I get the general idea though - economists are either foaming free-market fundamentalists or mindless automatons, sitting uncaring in their lairs, crunching numbers and models that have increasingly little relevance to the real world.

This anti-economics sentiment is widespread in the wash of the financial crisis and depression; it's rather reminiscent of the way that alternative medicine enthusiasts will point to failings like the Thalidomide or Vioxx scandals, ignoring the massive gains in life expectancy that evidence based medicine has given us. Compared to our parent's generation, we are incalculably richer, and not just in material terms- we enjoy a social freedom which has come about hand in hand with economic liberalisation.

Technology has earned a few laurels along the way, to be sure, but anyone who has seen the grainy footage of Khrushchev and Nixon debating their countries' scientific achievements in refrigeration and colour television respectively will remember Nikita Sergeyevich's words: "whoever can give more consumer goods to the people, that will be the best system"; it is the consumer-oriented economics of the West which has won that contest hands-down.

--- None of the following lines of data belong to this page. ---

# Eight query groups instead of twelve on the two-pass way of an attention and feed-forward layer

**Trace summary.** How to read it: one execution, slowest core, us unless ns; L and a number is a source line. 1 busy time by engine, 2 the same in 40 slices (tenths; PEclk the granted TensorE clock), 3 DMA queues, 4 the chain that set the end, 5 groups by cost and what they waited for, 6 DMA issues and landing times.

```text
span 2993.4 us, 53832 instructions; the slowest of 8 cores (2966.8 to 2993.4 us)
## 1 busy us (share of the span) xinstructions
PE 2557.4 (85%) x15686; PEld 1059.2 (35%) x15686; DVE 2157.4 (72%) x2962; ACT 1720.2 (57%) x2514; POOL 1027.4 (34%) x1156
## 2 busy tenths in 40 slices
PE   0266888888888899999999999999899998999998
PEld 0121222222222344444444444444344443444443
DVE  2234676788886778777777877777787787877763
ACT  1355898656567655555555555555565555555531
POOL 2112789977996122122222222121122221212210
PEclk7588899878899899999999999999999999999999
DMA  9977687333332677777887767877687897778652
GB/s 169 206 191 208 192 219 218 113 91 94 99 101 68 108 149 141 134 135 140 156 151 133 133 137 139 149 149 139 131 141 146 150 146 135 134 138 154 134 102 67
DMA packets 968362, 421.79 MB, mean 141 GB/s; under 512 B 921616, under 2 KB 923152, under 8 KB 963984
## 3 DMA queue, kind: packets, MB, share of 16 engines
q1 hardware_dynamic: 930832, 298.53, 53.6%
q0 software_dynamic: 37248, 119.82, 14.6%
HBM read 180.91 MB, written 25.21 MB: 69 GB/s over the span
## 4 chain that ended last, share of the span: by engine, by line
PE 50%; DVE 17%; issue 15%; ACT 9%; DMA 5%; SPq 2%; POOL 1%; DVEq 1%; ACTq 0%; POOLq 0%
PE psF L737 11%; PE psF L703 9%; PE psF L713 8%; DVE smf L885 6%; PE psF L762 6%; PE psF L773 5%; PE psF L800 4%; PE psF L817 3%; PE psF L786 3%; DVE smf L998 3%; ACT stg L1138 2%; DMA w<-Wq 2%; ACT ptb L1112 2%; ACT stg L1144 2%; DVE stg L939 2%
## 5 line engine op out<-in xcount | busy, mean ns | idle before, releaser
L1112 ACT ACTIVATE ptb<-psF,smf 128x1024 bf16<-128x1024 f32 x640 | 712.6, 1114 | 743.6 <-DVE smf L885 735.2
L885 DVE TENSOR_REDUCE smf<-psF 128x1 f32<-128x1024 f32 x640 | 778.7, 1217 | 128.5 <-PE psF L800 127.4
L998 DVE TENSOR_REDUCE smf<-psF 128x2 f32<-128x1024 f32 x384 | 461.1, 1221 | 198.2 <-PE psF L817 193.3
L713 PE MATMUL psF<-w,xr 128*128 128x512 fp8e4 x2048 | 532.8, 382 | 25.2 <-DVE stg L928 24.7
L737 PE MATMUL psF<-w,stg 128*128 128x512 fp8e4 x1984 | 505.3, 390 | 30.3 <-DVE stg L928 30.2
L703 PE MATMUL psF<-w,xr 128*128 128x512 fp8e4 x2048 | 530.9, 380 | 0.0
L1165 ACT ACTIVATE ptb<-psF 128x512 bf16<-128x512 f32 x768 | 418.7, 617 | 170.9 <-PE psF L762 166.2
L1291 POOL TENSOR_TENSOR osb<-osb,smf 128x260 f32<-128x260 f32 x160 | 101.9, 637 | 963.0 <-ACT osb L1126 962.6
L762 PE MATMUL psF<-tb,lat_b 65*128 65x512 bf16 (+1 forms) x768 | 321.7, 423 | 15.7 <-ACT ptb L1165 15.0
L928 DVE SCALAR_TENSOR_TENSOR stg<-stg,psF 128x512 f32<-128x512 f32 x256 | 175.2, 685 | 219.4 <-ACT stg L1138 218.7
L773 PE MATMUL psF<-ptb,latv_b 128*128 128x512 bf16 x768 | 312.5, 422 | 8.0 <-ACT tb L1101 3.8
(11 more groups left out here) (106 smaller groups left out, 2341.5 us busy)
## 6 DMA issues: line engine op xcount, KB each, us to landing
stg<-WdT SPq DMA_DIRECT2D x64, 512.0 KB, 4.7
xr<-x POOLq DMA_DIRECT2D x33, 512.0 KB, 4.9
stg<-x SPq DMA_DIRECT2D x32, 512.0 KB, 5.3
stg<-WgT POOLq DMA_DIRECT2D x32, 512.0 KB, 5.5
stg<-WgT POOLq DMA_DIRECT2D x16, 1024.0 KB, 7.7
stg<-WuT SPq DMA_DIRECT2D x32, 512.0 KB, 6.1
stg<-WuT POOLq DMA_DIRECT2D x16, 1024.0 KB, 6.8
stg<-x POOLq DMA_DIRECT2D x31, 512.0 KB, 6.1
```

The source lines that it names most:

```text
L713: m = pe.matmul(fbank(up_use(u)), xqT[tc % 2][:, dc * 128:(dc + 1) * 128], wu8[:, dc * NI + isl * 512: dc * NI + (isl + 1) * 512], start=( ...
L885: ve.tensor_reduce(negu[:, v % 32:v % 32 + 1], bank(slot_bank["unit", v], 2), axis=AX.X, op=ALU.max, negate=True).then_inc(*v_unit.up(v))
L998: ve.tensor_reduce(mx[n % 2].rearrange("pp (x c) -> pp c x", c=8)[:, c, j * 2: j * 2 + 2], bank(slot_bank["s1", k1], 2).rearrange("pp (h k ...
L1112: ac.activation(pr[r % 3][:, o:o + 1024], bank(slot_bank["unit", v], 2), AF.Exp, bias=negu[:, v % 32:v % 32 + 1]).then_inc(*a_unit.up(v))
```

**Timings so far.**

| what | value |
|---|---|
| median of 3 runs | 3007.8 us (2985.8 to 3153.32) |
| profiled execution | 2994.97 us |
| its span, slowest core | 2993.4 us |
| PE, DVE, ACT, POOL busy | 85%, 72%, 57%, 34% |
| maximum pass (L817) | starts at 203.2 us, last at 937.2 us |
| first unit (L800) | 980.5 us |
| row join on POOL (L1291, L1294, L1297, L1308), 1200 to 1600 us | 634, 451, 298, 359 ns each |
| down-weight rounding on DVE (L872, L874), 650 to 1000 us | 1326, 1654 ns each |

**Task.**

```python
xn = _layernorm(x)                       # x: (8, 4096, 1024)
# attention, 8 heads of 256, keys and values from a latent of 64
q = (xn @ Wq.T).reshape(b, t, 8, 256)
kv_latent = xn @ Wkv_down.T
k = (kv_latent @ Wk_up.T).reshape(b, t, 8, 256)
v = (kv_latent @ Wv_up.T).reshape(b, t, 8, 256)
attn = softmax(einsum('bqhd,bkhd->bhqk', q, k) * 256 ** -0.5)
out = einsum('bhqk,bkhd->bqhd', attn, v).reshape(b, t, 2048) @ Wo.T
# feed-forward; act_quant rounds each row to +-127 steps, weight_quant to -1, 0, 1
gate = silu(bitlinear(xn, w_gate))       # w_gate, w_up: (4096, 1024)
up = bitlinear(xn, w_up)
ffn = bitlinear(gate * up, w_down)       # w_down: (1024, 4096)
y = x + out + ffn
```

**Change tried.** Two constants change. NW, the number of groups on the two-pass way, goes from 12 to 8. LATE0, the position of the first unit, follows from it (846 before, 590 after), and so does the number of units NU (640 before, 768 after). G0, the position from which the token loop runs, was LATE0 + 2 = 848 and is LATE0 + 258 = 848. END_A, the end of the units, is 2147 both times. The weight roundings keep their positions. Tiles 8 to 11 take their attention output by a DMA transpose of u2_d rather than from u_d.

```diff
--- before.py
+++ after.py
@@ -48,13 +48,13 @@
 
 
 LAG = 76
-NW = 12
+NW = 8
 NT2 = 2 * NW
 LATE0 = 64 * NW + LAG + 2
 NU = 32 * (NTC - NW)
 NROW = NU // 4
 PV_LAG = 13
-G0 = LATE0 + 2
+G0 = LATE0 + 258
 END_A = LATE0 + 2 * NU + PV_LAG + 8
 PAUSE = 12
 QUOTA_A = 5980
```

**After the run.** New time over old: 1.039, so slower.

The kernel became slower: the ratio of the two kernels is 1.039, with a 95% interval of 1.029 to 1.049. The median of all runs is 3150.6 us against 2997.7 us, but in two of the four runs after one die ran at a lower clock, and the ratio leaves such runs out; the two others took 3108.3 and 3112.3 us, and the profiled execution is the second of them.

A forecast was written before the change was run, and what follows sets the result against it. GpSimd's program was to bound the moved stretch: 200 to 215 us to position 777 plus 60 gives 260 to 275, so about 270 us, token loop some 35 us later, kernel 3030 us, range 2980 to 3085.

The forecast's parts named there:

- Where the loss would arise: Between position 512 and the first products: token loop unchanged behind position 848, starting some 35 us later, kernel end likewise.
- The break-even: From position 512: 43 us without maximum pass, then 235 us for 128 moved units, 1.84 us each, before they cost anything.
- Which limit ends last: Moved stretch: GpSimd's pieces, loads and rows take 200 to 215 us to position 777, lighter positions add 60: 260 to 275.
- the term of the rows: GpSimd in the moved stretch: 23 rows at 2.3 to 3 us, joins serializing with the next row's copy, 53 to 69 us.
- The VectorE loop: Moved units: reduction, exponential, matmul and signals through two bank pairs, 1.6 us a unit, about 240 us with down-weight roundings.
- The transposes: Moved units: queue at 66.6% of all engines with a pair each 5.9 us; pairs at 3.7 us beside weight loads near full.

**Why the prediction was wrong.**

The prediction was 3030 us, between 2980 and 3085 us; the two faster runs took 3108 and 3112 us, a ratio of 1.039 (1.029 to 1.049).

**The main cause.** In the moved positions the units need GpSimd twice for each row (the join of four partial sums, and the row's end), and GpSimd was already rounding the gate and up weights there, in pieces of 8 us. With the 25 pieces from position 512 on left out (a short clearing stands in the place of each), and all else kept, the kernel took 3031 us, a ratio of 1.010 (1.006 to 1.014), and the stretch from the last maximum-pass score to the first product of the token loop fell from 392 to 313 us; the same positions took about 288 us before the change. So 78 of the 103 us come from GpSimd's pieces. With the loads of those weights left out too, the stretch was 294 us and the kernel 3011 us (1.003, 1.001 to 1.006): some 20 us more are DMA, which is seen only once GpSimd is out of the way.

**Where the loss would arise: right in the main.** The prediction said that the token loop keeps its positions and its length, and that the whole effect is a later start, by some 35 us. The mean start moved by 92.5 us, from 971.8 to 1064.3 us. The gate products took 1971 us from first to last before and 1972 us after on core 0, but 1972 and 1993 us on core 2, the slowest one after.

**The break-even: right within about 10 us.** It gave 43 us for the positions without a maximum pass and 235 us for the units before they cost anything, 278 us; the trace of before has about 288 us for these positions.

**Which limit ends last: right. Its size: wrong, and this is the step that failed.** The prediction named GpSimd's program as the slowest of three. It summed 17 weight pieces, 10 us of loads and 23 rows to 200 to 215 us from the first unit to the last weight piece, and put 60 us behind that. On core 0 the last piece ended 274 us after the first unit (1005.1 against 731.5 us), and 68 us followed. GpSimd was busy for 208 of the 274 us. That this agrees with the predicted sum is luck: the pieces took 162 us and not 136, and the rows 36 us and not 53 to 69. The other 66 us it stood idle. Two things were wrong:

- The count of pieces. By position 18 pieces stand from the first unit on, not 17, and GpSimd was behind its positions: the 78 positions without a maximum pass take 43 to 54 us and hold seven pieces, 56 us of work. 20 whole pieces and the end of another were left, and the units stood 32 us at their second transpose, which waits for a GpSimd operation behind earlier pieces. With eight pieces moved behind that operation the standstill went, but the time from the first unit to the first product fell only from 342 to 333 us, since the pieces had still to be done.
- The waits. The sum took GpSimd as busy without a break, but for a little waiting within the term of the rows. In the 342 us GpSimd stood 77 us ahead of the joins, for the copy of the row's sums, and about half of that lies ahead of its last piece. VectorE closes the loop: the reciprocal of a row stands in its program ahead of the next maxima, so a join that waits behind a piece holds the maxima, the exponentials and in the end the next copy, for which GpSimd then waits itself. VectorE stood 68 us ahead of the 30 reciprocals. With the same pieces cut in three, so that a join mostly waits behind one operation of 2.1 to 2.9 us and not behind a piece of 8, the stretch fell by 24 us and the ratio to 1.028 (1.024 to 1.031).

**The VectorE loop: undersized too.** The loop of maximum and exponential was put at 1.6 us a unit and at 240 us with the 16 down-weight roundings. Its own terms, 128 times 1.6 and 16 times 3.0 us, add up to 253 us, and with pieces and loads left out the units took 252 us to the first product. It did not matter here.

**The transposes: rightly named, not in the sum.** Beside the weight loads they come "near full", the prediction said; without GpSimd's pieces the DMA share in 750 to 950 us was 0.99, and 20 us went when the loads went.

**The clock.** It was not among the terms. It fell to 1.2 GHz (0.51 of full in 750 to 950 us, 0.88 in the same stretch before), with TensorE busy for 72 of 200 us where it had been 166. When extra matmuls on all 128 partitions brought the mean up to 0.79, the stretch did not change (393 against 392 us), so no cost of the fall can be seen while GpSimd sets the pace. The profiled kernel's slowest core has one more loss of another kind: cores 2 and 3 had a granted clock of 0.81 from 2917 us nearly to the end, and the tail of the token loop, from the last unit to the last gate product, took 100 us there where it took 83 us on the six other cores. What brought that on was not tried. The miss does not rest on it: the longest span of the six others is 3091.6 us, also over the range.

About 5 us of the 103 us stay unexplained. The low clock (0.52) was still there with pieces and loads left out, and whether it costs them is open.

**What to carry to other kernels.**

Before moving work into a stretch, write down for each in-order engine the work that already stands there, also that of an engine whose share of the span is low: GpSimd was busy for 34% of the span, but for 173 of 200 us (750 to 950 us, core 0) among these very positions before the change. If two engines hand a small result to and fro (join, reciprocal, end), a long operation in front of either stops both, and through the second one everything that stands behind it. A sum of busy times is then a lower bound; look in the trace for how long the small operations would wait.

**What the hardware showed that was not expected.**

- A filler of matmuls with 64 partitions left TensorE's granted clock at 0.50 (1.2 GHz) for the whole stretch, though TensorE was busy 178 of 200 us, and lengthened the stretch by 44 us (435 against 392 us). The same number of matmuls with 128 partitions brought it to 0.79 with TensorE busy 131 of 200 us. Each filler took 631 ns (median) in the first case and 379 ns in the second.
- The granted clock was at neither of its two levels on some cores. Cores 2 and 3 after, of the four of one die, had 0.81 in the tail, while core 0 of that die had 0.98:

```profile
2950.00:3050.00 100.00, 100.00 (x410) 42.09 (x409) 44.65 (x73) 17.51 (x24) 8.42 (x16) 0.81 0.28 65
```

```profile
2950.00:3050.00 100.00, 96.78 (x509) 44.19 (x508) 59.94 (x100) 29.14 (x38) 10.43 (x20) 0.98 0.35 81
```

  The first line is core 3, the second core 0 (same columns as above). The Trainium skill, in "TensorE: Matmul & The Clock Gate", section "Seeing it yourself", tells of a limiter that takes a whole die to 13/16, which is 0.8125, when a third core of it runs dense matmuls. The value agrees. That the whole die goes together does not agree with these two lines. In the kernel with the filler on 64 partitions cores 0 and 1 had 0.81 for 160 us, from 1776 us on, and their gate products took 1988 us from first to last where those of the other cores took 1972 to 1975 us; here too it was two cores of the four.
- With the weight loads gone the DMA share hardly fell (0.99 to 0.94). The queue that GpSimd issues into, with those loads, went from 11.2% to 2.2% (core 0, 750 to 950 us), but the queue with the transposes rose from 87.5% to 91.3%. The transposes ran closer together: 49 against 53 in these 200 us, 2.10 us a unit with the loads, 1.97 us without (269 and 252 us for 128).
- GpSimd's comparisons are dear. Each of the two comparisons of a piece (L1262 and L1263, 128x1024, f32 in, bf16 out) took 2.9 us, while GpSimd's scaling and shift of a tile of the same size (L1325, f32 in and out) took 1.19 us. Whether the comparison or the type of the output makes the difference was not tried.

All the same though, Moore raises some important points, particularly about corruption and mis-selling of financial instruments during the bubble. She is right to criticise the unwillingness of many regulators and academics to investigate the findings of the few who dared question the models behind some of these products, but it remains economists who first highlighted the fact that there was a problem and it is economists who are working on potential solutions, using transparent prediction markets which reward those who see the dark clouds on the horizon.

Also understandable is criticism of the over-reliance on risk pricing models which have no human input whatsoever - it's horrible to think of your mortgage application being rejected despite your years of diligent saving because you happen to live just over the border of a particularly profligate postcode. Those who want a return to the fabled Captain Mainwaring bank manager of old should remember though that the toll of human error is often far greater and in many cases far more corrupt and discriminating: a risk spreadsheet is unlikely to deny anybody credit for being an unaccompanied woman, an all too common experience prior to the computerisation of consumer credit.

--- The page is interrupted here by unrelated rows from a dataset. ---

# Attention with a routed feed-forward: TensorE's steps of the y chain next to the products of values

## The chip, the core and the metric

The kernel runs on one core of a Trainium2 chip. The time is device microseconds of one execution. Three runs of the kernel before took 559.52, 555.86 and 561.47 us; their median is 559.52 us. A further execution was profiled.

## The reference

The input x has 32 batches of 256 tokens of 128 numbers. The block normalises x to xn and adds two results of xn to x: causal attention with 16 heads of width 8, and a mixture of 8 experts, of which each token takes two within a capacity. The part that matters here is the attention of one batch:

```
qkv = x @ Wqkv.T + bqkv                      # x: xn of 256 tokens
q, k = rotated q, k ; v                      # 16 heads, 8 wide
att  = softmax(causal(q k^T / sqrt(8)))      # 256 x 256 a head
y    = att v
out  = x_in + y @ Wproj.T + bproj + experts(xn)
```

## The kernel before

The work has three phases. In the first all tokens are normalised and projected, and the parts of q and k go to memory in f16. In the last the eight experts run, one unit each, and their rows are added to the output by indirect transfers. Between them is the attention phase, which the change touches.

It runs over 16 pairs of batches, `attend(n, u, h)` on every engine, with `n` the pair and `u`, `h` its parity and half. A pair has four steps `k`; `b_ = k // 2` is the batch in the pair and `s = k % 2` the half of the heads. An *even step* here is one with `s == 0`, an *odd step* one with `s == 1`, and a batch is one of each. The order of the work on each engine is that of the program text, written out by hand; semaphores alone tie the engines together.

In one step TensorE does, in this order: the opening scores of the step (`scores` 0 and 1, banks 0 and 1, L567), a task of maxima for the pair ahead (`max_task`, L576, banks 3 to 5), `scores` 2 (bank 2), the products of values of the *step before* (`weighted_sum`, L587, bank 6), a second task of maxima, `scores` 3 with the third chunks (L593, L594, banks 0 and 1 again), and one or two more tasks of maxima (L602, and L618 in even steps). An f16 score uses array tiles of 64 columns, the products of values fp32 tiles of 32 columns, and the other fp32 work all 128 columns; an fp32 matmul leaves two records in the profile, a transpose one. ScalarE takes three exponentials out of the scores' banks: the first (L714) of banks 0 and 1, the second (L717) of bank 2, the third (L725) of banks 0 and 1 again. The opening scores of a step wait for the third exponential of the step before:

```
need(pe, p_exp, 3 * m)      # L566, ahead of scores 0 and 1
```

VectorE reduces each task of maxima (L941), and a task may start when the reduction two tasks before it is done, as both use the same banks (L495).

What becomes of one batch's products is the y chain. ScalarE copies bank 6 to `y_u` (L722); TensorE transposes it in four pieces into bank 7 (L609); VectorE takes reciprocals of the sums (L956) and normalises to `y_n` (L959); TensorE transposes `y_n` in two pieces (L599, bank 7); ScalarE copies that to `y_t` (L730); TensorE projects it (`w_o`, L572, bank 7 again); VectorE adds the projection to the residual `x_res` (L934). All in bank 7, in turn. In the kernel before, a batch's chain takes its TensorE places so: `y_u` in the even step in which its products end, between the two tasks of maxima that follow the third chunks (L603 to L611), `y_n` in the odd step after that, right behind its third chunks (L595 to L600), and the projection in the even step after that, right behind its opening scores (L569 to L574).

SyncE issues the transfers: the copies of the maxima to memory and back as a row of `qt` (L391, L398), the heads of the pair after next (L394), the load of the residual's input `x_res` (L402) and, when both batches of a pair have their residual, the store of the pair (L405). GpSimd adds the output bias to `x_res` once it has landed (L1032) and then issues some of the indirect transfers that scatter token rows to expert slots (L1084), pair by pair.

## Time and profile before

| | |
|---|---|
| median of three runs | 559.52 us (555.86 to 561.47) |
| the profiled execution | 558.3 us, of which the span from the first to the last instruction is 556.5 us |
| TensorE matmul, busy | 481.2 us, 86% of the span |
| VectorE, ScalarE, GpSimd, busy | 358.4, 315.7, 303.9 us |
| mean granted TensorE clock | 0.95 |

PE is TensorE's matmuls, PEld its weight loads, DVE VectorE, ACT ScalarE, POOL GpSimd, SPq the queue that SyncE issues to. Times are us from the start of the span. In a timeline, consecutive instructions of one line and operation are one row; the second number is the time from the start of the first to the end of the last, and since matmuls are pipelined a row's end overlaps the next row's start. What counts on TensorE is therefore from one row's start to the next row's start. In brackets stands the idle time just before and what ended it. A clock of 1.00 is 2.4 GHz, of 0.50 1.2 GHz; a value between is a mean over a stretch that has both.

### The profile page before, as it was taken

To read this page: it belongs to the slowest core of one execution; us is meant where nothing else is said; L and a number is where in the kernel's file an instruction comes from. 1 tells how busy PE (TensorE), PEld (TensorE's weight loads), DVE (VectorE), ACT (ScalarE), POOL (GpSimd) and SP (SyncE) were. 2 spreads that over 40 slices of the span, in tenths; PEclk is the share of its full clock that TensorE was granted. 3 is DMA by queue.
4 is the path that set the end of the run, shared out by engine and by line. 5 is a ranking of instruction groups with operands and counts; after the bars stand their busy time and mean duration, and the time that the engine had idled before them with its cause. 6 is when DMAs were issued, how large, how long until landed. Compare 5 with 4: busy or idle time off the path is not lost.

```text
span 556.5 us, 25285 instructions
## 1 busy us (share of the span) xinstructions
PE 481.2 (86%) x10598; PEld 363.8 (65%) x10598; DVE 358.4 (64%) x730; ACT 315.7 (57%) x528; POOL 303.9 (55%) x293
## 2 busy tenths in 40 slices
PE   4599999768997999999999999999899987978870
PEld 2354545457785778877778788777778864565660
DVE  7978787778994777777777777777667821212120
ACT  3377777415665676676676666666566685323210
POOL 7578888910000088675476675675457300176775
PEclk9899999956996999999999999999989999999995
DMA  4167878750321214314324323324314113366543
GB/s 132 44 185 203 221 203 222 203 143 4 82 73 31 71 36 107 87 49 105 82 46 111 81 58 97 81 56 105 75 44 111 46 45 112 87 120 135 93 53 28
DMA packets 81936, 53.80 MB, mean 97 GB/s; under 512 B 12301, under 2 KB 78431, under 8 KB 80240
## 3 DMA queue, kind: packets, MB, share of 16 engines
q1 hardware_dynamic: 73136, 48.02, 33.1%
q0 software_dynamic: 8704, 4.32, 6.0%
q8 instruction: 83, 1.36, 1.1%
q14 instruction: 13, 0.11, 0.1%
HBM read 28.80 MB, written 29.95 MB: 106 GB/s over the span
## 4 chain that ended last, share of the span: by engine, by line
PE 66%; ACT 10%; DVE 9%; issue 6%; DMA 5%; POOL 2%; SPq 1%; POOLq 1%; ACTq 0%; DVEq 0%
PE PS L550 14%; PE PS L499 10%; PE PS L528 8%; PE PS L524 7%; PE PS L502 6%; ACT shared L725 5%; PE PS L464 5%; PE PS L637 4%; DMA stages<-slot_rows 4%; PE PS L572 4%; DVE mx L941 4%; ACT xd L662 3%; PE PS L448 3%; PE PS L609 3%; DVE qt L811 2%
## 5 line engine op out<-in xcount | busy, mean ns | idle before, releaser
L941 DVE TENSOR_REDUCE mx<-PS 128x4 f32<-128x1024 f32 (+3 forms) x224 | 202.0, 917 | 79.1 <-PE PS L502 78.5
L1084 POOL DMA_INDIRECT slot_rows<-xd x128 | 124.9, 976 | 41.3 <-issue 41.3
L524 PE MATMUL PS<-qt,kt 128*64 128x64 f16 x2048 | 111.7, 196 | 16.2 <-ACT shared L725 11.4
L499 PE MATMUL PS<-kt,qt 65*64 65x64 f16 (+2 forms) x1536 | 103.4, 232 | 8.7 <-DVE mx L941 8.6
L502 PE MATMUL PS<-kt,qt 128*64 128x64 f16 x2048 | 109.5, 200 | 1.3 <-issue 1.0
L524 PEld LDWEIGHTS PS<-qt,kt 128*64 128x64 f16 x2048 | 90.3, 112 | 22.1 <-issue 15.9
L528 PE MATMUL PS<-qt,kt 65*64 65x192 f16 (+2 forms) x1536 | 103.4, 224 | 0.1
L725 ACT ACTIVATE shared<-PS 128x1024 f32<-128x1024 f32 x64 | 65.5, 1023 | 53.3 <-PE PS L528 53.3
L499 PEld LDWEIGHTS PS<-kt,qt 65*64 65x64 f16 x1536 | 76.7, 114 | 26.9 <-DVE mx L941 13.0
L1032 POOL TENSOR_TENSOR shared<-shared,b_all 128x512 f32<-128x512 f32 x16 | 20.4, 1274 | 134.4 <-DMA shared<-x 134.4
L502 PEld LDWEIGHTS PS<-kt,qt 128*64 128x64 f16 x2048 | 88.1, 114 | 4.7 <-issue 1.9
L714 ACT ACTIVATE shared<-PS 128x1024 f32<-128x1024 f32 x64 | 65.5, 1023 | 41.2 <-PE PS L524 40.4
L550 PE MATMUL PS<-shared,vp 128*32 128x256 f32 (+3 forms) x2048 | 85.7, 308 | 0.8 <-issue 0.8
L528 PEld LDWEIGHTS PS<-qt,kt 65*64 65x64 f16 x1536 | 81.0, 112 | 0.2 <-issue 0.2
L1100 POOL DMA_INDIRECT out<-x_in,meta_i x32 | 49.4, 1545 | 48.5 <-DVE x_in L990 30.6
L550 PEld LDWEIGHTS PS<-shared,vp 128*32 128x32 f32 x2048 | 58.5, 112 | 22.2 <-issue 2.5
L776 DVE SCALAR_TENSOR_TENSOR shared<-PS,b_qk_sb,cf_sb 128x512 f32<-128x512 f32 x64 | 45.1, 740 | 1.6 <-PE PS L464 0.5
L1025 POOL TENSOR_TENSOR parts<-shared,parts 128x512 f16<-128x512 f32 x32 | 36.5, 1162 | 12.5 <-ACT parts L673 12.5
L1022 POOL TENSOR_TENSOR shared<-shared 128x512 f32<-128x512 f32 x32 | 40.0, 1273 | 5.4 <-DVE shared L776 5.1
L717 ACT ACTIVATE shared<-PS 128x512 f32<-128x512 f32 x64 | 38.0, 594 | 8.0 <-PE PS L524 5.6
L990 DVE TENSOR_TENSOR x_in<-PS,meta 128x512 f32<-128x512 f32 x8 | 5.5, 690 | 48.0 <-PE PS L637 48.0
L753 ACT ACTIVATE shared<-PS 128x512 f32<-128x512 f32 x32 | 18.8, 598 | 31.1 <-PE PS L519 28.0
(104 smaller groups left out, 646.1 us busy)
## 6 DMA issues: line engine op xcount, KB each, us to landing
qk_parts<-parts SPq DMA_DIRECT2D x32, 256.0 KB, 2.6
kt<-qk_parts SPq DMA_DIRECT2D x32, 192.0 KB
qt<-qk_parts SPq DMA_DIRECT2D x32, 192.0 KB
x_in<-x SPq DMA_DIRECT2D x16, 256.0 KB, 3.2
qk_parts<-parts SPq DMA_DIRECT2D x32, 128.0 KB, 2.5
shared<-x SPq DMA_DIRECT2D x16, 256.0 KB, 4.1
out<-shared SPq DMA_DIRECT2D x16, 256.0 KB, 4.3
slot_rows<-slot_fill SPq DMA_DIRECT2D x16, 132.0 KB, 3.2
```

The real PR problem for economics is that it is ultimately, as Alfred Marshall put it "on the one side, the study of wealth and on the other and more important side, a part of the study of man," and economics and economists get a lot of the blame for the actions of a species which they are only trying to describe.

There is something to the stereotype that economists tend to go about their work with less feeling than others professions might, but even this is changing: I can offer you the words of Wharton's Justin Wolfers on becoming a father (coparenting with another economist, Betsey Stevenson at Princeton):

"Today, I feel the powerful force of biology. It's visceral; it's real; it's hormonal, and it's not in our economic models. I'm helpless in the face of feelings that overwhelm me."